Easy Healthy Dinner Recipes
Looking for some easy health dinner recipes for weeknights or a weekend in? Cooking for yourself allows you to control the ingredients you use as well as the calorie and fat content of your meals. Eating healthy doesn't have to mean a life of salads with grilled chicken. Try out these easy, healthy dinner recipes that taste just as good as their high-fat, high-calorie versions.
1. Turkey Chili
Turkey is lower in saturated fat than beef, and with all the chili spices in this dish you won't taste the difference. The addition of fresh onion and bell pepper makes for a chunkier chili while sneaking some extra veggies into your diet.
Ingredients:
- 1 tbsp. olive oil
- 1 large onion
- 1 large bell pepper
- 1 lb. ground turkey
- Salt and pepper
- 2 cloves garlic
- Chili seasoning packet
- 1 (14 oz.) can diced tomatoes
- 1 (14 oz.) can crushed tomatoes
- 1 (14 oz.) can white beans
- Coarsely chop the onion and pepper and crush or chop the garlic cloves.

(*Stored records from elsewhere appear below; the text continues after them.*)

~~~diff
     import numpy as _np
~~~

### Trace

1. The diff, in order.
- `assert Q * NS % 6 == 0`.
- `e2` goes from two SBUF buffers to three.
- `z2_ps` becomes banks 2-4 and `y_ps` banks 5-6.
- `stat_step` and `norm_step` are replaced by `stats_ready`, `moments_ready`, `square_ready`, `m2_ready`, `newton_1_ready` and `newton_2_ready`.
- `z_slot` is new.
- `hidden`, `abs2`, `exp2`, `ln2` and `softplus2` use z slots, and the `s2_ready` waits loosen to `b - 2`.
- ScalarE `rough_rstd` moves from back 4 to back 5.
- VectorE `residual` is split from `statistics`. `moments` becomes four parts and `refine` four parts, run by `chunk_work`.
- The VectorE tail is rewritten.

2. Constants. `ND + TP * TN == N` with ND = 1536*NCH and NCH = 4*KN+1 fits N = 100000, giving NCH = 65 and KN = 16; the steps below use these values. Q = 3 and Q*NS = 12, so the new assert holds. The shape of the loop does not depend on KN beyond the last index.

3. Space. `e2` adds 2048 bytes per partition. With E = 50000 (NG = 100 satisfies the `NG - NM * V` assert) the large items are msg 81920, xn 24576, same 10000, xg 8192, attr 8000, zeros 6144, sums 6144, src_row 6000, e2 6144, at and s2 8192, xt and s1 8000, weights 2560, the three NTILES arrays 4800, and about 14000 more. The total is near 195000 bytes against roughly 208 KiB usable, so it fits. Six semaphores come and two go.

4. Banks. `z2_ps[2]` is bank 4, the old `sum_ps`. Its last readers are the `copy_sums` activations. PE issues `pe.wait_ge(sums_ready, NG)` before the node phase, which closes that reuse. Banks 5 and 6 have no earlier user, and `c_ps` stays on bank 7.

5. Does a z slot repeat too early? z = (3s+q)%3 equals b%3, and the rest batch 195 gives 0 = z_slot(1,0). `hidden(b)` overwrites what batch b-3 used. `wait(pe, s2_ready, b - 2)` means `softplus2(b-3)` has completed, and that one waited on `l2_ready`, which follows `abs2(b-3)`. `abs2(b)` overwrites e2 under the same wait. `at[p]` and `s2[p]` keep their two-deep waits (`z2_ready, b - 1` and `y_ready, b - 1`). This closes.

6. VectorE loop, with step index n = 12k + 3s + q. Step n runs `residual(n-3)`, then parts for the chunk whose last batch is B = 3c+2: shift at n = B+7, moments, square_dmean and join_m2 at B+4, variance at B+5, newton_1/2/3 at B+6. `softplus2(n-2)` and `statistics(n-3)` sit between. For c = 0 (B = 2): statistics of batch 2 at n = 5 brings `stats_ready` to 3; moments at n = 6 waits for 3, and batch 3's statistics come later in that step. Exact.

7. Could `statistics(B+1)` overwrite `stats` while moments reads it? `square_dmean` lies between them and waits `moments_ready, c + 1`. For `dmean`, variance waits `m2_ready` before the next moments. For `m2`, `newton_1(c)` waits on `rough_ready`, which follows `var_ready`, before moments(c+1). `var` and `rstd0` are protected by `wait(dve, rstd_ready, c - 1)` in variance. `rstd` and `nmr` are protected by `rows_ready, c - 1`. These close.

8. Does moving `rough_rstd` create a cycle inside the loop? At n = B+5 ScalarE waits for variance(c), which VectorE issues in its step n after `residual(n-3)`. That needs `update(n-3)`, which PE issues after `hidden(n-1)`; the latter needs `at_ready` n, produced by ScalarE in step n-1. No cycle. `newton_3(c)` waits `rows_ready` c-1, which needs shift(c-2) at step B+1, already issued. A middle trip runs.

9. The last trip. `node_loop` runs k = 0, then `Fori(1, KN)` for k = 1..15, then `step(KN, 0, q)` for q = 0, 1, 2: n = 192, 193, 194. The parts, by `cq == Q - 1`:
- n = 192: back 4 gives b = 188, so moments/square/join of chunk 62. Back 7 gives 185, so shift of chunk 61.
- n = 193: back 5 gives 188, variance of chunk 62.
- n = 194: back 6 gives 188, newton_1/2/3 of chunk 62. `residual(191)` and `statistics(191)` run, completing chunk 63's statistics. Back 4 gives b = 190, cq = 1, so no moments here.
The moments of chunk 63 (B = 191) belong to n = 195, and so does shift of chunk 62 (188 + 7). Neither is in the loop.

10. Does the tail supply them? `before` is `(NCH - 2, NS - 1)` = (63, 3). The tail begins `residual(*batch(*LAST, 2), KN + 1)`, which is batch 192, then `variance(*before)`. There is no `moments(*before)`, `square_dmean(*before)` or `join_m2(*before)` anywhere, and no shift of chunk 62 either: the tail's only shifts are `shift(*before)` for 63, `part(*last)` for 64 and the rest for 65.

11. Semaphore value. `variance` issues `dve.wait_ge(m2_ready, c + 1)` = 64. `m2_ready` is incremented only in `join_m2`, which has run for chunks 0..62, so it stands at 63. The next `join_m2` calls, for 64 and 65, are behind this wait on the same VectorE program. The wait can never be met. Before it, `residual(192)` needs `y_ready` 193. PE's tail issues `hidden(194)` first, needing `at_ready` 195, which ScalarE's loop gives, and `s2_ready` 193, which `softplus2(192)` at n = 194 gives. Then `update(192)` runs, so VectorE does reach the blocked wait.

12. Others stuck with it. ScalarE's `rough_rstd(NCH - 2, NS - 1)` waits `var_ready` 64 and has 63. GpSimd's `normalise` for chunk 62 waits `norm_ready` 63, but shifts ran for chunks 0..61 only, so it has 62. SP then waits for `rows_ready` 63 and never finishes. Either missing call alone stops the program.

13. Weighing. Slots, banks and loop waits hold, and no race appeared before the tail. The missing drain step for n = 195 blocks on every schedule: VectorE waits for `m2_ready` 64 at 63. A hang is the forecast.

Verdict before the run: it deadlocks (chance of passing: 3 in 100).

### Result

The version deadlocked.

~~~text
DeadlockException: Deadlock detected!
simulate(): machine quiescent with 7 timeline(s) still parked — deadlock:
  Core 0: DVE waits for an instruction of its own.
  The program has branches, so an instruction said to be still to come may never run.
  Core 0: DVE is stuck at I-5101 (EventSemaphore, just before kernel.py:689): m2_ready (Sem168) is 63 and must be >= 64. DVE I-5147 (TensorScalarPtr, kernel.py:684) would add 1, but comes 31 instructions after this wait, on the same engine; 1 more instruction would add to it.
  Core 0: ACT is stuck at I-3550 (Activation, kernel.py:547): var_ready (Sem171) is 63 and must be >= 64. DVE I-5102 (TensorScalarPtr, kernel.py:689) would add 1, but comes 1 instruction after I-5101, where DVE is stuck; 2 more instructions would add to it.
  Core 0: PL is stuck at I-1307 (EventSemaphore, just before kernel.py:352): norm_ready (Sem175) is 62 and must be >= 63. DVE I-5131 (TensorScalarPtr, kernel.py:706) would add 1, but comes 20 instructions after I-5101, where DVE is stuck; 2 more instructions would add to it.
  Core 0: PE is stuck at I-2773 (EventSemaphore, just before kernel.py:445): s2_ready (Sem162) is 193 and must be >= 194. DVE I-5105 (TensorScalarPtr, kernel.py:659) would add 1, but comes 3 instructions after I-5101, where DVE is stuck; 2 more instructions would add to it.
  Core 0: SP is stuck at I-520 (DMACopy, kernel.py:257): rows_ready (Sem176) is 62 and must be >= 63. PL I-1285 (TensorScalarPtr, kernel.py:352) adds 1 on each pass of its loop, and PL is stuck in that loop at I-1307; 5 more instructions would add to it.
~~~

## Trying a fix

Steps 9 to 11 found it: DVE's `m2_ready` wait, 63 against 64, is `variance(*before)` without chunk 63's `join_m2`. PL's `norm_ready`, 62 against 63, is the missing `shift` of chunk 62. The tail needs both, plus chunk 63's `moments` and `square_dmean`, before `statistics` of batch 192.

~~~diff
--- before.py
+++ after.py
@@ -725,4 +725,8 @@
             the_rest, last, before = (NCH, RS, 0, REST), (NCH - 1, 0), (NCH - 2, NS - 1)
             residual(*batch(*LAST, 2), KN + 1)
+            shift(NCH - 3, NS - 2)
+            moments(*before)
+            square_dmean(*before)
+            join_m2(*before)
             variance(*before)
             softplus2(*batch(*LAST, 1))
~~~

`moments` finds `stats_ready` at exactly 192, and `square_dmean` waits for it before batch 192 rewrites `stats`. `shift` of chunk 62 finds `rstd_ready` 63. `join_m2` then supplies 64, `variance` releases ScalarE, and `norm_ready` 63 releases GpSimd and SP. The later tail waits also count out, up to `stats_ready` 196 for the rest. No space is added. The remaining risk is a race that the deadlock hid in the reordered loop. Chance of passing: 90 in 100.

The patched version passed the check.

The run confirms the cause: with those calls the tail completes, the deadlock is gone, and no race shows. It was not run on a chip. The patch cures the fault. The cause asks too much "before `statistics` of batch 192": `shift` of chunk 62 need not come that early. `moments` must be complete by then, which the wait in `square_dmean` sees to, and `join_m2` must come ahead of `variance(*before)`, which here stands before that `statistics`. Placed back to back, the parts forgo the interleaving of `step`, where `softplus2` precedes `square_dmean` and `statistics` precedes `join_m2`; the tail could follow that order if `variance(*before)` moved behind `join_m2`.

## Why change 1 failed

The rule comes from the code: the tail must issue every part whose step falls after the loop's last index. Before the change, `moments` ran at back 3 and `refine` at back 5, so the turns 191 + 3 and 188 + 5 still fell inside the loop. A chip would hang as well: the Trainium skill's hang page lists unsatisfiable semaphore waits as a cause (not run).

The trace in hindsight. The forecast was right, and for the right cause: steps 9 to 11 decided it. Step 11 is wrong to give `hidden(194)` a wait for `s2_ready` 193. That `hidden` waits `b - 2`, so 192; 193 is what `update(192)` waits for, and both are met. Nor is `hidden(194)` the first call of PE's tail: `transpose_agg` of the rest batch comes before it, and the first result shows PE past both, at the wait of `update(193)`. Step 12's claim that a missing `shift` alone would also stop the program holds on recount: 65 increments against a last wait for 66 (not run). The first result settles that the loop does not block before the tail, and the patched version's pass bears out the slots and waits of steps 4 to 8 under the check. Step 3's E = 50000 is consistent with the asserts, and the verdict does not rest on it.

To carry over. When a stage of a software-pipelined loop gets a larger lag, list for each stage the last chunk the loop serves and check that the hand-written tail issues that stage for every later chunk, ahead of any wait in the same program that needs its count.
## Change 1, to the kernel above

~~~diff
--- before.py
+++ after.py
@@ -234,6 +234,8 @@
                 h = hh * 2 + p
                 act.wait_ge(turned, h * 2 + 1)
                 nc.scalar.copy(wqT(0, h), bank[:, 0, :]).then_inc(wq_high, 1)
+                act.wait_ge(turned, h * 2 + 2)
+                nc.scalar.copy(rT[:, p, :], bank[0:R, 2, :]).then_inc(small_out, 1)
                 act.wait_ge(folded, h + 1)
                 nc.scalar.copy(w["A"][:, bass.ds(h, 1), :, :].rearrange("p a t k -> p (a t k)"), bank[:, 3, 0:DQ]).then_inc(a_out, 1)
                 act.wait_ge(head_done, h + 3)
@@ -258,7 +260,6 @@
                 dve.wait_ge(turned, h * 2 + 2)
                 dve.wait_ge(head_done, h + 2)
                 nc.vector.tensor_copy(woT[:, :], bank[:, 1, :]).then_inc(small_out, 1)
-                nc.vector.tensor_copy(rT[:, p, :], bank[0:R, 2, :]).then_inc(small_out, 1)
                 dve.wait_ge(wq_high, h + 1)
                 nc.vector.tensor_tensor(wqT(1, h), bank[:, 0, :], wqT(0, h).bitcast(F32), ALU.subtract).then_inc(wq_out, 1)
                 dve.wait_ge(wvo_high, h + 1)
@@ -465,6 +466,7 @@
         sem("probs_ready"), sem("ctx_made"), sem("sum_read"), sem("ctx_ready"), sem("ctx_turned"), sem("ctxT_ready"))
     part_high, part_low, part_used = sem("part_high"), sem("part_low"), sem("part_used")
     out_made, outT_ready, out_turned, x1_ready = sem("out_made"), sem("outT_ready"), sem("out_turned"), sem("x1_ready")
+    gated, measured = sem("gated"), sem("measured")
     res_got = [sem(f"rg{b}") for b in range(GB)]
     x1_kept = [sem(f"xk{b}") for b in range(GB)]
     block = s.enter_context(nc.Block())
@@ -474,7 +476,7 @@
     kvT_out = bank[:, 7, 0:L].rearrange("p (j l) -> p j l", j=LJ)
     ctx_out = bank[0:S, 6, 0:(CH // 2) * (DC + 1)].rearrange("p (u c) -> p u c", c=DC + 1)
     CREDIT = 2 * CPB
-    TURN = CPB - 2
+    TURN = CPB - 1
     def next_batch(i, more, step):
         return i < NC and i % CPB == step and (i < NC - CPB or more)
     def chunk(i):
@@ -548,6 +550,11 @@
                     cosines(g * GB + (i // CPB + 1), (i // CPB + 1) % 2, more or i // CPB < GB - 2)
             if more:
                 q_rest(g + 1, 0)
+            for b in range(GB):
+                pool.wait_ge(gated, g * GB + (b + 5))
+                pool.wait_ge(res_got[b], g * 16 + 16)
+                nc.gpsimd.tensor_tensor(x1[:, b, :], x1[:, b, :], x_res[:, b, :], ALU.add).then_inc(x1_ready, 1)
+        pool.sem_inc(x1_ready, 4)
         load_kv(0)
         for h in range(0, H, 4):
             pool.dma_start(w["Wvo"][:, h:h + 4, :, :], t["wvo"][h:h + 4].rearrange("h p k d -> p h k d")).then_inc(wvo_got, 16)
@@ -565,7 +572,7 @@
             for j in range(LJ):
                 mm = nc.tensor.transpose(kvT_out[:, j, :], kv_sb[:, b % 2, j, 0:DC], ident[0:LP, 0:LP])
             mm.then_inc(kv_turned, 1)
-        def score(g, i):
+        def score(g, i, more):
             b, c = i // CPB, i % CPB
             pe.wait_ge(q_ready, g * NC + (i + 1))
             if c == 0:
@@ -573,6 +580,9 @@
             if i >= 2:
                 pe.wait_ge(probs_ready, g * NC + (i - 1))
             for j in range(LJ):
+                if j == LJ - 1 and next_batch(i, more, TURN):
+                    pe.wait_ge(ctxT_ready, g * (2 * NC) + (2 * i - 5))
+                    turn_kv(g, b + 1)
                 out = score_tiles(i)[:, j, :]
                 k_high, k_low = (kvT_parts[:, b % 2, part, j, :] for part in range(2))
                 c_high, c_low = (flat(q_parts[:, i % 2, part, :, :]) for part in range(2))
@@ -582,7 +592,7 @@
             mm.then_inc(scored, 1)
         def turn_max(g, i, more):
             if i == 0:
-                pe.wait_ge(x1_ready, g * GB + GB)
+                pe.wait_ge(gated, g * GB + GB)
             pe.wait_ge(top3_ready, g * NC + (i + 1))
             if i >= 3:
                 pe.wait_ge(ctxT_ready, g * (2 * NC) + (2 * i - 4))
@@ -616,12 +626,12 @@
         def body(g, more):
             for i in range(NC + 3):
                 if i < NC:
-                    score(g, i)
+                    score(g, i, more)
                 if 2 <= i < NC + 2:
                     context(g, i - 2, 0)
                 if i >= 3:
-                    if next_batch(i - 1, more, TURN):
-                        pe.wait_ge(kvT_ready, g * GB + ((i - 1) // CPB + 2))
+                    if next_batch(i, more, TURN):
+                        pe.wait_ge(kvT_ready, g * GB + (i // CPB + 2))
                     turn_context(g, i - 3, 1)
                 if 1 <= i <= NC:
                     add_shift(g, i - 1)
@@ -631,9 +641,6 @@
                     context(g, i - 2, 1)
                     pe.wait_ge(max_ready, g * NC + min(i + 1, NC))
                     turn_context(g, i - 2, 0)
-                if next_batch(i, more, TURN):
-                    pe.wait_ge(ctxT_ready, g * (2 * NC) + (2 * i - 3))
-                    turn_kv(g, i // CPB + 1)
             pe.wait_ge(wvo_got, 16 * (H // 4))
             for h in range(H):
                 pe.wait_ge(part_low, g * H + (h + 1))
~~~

- Heat the olive oil in a stock pot over medium-high heat. Add the onion, pepper, garlic, ground turkey and a pinch of salt and pepper to the pot. Cook, stirring frequently until the turkey is browned and the onion begins to become translucent.
- Stir in the seasoning packet, then pour in the tomatoes and beans. Reduce to a simmer and cook for at least 30 minutes and up to two hours to allow the flavors to come together. Serve with a sprinkle of low-fat shredded cheddar cheese or non-fat sour cream if desired.
2. Fettuccine with Veggies & Light Alfredo Sauce
This recipe requires a large pot, small saucepan and large skillet, so it might sound complicated, but in fact it's very simple. It can be put together in minutes, tastes just as good as regular Alfredo sauce and packs a variety of healthy veggies. If you're making this for one or two people you'll have plenty of leftovers and it tastes great reheated!
- 1 package Fettuccine (regular or whole-wheat)
- 2 tbsp. butter
- 2 tbsp. flour
- 3 cups 2% milk
- 1/4 cup shredded Parmesan cheese
- Salt and pepper
- 1 tbsp. olive oil
- 3 cups vegetables such as broccoli, bell peppers, mushrooms or asparagus
- 2 cloves crushed garlic
- One cooked and shredded chicken breast
- 1.4 cup chopped sun-dried tomatoes
- Fill a large pot with water and bring to a boil over high heat. Add the Fettuccine to the pot of water and cook according to package directions.
- Melt the butter over medium-low heat in a small saucepan. When melted, add the flour and whisk until smooth. Slowly pour in the milk, then season with salt and pepper. Cook for ten minutes, whisking occasionally, then add the cheese. Turn off the heat.
- While the sauce is cooking, heat a large skillet over medium-high heat. Add the olive oil, then the vegetables and garlic. Cook until veggies are tender, then add the chicken breast and sun-dried tomatoes. Cook for two more minutes, then add the cooked Fettuccine and the Alfredo sauce to the pan with the vegetables. Mix well and serve.